Sam Hallam’s going to have to pay the government bed and board

by | 17th, May 2012

I’LL guarantee you in a day or two you’re going to be seeing pieces shouting about how unfair it is that Sam Hallam, unfairly convicted and now released, will have to be paying bed and board for the time he was in prison.

The fact of the matter is that he won’t: but that won’t stop people saying he will.

What will happen is that he’s be due compensation: it’s how that compensation is calculated that allows the charge of being made to pay for bed and board.

The standard common law calculation of compensation (and this is for anything, not just being unfairly jugged) is that the cash paid over should, as much as is humanly possible, make things as they would have been without the mistake. So, someone who was earning £100k a year before being locked up would get more in lost wages than someone earning £20k a year. Maybe that’s fair and maybe it isn’t but that’s the way it is.

They also look at the expenses you would have had if you were not locked up. So, you would have had to buy food, rent somewhere to sleep. In order to make things as they would have been without the mistake these things you didn’t have to spend should be deducted from the compensation you get.
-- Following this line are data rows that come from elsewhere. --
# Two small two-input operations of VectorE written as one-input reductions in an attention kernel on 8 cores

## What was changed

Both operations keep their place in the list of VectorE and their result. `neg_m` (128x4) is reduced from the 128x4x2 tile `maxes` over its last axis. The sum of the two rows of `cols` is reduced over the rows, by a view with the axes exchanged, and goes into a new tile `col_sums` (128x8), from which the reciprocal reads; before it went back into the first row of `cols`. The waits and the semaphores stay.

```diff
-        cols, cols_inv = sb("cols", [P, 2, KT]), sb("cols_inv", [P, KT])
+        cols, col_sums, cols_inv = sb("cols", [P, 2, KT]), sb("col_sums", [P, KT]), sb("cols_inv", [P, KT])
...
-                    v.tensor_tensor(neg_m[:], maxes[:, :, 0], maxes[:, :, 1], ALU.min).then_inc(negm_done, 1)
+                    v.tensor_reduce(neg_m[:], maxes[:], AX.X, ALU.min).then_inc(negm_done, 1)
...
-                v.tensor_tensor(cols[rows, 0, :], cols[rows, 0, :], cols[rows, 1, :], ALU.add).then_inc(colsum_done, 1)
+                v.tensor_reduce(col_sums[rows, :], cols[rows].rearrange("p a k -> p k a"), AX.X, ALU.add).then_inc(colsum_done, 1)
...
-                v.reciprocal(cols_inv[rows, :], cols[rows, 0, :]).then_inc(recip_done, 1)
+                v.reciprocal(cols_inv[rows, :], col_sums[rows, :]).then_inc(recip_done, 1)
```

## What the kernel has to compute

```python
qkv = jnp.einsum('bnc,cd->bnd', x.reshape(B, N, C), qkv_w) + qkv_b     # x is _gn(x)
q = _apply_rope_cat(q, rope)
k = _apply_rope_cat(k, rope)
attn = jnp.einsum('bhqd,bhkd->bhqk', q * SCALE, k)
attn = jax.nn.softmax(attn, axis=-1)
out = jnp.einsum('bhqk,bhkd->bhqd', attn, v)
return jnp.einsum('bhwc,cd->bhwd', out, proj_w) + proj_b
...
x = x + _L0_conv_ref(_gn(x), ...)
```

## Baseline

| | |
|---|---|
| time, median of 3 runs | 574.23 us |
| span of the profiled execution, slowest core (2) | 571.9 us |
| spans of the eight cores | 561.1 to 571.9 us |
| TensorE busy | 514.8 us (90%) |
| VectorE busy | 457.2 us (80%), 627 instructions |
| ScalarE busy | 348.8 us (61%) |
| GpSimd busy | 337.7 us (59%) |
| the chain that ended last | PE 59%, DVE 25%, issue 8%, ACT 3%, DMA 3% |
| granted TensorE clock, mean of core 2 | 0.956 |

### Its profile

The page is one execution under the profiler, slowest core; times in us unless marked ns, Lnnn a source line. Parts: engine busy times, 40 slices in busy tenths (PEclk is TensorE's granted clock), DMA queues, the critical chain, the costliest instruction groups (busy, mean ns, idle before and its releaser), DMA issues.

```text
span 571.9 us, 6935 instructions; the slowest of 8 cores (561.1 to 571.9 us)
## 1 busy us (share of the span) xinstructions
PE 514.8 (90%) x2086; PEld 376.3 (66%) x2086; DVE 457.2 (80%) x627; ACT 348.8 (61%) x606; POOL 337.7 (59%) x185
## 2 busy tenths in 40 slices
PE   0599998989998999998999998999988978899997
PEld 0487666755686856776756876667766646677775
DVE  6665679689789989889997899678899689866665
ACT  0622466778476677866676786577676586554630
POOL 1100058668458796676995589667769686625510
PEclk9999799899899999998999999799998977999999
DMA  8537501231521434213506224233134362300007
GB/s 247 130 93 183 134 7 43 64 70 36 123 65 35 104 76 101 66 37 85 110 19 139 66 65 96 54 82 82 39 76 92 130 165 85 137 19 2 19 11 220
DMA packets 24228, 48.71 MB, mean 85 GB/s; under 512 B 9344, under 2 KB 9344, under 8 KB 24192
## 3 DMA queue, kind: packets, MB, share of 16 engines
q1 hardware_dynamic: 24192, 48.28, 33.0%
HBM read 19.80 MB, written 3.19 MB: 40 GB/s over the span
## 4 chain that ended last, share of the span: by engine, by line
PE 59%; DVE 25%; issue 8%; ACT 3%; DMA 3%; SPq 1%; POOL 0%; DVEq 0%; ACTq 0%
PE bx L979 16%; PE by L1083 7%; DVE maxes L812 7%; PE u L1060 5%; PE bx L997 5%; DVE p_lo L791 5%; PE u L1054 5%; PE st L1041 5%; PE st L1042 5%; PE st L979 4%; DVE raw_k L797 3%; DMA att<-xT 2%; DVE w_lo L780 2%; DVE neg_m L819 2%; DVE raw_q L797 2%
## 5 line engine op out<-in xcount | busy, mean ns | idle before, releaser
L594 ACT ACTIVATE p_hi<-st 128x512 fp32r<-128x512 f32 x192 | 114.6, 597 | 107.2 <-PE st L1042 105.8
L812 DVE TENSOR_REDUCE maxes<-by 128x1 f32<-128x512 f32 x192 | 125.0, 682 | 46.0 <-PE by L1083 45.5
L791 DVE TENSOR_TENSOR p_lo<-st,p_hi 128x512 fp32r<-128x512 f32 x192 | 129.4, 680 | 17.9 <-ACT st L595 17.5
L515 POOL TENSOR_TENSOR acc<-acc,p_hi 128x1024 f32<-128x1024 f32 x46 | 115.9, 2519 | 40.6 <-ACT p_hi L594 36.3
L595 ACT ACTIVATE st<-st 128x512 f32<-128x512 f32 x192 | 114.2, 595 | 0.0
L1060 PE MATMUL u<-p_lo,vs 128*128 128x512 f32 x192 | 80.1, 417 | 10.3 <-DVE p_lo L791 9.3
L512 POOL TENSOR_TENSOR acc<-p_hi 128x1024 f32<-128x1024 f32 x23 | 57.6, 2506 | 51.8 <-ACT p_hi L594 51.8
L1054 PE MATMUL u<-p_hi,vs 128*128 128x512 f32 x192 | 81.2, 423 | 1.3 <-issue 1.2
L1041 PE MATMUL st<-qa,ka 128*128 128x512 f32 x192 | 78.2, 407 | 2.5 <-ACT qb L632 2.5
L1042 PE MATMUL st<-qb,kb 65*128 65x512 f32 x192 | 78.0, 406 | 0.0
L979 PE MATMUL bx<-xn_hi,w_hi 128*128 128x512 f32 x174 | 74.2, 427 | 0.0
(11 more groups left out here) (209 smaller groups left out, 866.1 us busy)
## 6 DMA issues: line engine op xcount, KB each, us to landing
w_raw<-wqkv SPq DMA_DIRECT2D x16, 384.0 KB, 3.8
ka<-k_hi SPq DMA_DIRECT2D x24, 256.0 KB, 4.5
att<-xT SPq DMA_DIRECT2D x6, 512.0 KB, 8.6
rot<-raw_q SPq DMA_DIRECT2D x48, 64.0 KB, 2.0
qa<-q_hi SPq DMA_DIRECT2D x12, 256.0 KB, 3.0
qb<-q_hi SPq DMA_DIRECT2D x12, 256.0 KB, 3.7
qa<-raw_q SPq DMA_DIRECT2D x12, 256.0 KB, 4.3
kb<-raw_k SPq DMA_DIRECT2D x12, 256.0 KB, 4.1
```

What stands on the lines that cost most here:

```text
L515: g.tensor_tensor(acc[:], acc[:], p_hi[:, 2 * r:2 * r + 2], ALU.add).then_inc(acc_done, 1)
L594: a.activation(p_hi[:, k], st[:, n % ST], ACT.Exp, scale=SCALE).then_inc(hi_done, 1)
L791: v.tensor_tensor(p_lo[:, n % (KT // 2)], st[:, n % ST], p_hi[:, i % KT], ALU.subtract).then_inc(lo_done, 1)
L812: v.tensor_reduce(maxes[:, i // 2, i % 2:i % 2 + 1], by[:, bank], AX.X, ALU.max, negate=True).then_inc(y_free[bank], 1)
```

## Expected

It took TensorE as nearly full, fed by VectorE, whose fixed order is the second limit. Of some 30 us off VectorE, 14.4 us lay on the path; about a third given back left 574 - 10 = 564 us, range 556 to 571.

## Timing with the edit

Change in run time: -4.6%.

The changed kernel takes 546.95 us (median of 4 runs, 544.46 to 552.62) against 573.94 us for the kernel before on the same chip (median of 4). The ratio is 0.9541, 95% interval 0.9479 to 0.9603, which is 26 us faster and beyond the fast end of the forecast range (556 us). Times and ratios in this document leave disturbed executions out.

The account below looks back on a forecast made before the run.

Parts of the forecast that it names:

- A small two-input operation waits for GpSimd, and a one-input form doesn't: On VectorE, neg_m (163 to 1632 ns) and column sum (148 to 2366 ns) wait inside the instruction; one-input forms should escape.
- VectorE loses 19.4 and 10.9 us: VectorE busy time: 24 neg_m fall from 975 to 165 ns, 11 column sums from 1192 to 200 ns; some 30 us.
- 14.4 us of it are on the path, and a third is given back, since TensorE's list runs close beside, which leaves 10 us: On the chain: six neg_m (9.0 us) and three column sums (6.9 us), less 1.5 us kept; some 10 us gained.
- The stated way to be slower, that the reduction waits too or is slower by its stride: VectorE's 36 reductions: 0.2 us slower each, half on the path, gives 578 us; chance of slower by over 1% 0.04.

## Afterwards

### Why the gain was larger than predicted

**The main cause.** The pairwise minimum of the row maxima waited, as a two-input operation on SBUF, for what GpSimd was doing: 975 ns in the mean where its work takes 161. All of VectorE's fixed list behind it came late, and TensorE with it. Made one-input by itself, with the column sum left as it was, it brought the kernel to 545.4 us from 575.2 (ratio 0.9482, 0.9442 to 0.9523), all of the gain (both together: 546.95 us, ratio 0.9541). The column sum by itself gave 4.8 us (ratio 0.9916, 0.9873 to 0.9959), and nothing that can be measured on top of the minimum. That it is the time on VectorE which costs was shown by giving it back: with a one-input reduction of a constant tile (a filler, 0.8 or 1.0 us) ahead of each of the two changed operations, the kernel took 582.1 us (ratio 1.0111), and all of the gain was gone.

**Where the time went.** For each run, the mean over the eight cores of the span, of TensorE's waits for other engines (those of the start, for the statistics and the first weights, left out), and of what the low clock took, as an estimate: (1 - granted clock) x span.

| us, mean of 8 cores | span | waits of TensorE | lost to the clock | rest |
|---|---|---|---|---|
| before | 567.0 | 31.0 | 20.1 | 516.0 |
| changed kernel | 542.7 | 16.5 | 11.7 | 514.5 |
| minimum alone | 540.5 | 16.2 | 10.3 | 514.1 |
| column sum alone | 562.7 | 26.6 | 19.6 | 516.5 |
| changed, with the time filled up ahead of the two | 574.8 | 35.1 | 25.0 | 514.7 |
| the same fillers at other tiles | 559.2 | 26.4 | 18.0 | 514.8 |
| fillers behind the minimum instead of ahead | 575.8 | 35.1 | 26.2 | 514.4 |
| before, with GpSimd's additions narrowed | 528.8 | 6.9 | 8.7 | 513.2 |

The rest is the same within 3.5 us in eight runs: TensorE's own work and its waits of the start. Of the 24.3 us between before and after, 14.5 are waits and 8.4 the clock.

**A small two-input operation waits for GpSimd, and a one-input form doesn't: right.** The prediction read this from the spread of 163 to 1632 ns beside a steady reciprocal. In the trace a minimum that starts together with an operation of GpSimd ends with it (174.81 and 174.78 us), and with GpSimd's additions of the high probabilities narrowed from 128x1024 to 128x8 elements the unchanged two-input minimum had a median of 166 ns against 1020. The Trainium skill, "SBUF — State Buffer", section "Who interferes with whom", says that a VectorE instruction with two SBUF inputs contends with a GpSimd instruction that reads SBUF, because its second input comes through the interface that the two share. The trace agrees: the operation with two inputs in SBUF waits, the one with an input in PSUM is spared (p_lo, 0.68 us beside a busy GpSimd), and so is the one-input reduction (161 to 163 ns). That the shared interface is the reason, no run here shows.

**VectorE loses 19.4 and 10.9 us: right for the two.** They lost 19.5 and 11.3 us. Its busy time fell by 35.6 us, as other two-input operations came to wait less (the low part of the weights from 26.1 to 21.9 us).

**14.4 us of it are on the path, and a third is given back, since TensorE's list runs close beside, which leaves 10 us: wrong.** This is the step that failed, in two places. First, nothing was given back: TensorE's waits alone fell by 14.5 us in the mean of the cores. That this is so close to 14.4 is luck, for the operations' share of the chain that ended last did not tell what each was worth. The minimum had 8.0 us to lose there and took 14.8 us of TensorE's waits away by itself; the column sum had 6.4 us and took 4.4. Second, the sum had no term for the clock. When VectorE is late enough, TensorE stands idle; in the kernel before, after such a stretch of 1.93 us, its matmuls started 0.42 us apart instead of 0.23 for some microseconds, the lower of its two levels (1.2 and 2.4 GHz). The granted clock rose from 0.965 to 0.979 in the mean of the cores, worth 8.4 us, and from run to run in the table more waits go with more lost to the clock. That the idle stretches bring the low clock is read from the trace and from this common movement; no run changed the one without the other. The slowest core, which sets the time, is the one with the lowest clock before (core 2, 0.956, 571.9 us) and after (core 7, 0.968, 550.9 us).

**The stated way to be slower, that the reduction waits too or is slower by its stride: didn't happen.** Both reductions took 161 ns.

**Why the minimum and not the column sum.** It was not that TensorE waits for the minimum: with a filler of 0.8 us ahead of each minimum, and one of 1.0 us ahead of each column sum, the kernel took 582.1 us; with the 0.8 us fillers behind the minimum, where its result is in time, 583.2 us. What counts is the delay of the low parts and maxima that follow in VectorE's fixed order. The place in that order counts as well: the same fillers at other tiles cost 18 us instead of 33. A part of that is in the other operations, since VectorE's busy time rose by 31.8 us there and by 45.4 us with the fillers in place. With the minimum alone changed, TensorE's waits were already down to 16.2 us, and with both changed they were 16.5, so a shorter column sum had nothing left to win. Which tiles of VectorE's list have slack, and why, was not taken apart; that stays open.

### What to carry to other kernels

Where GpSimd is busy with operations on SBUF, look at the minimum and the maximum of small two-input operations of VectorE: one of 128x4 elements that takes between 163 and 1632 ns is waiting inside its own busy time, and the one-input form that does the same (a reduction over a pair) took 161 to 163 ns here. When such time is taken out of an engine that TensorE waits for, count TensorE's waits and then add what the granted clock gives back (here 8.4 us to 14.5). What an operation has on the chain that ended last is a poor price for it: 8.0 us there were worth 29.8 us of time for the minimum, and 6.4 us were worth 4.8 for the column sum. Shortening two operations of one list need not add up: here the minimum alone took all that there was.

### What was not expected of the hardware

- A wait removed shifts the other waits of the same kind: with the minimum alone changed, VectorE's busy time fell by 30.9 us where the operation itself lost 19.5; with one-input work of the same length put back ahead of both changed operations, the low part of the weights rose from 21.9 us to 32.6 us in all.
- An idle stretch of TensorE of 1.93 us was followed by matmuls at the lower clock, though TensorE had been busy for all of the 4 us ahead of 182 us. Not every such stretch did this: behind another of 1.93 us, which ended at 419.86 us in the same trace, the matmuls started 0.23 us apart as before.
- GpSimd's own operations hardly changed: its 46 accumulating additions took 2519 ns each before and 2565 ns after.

As an example, you were earning £20k a year, you would have spent £5k on food and rent (and they do take into account that prison food and a prison cell are right at the cheap shitty end of the market) so your net earnings would have been £15k. You were in for 7 years so you get 7×15= £105k.

This is before any damages you get for the police being lying bastards and all the rest.

He’s not being charged bed and board in prison: his compensation is being reduced by the bed and board he didn’t have to buy outside prison.

Photo: Sam Hallam, 24, leaving the Court of Appeal in London, with his mother Wendy Cohen, after he was freed on bail after the prosecution announced it was not opposing his appeal against his conviction for the murder of trainee chef Essayas Kassahun, 21, who died after being attacked by a group of youths on the St Luke’s estate in Clerkenwell, London, in October 2004.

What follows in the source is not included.